Scan the material and copy out each line where the word "removed" occurs.

## DATASET EXTRACT
- - - -

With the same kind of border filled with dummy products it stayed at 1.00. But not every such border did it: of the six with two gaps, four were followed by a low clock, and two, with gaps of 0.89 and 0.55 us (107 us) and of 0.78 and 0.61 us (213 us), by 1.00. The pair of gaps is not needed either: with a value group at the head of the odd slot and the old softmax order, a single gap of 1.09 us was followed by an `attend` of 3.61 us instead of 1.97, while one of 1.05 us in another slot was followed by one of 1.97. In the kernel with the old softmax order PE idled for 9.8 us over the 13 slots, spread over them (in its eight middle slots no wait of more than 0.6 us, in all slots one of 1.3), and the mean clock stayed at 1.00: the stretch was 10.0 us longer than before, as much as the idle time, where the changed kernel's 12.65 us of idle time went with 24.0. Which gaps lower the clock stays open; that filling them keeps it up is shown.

- - - -

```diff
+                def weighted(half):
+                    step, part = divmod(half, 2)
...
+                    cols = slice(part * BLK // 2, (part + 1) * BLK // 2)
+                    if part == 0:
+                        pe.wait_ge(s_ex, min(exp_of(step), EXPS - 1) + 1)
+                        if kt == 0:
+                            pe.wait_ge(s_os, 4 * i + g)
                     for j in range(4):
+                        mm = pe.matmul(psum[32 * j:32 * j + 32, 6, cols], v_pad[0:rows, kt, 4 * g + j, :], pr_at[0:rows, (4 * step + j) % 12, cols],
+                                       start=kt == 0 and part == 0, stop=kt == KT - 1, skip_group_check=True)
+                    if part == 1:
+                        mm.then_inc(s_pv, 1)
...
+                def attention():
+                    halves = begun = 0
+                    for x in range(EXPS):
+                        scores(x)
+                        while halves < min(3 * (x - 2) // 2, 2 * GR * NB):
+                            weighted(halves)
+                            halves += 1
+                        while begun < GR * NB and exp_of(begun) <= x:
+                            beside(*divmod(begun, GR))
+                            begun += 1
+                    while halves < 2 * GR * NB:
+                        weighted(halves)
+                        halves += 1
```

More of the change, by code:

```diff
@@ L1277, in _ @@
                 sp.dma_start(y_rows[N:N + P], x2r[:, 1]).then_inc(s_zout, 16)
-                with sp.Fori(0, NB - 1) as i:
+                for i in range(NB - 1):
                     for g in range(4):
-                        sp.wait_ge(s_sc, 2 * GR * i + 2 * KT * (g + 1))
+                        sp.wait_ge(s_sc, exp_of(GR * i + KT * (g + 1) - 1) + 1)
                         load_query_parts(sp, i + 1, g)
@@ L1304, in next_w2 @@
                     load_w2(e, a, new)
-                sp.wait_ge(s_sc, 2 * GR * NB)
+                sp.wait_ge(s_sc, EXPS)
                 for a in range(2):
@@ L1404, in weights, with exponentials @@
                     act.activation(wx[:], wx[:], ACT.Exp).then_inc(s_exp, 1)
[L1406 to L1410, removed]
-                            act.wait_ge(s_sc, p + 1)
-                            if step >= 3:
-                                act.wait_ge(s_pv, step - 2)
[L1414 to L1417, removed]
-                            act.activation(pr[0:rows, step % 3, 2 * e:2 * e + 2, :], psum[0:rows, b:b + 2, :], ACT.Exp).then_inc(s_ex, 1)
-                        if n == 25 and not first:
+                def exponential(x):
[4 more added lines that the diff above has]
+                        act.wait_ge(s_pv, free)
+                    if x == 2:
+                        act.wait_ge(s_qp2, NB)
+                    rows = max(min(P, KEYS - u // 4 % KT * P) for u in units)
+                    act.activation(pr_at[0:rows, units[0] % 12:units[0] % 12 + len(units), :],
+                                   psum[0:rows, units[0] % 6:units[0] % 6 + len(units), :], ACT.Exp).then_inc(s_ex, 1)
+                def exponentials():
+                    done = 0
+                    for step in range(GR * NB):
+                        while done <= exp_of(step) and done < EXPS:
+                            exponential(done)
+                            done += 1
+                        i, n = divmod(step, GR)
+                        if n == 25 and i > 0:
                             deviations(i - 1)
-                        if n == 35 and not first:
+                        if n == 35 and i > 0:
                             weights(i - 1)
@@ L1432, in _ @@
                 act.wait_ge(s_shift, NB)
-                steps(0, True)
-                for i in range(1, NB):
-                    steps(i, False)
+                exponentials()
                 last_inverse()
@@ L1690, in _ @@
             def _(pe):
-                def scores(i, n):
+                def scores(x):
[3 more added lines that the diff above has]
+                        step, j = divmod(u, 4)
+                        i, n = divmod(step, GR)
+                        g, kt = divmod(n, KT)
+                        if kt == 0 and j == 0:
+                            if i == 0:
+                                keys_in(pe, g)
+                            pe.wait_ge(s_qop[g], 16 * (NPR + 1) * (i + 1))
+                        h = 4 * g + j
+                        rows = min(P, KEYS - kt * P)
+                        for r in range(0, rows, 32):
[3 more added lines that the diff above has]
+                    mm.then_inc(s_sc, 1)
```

- - - -

## EXERCISE RESULT
[L1406 to L1410, removed]
[L1414 to L1417, removed]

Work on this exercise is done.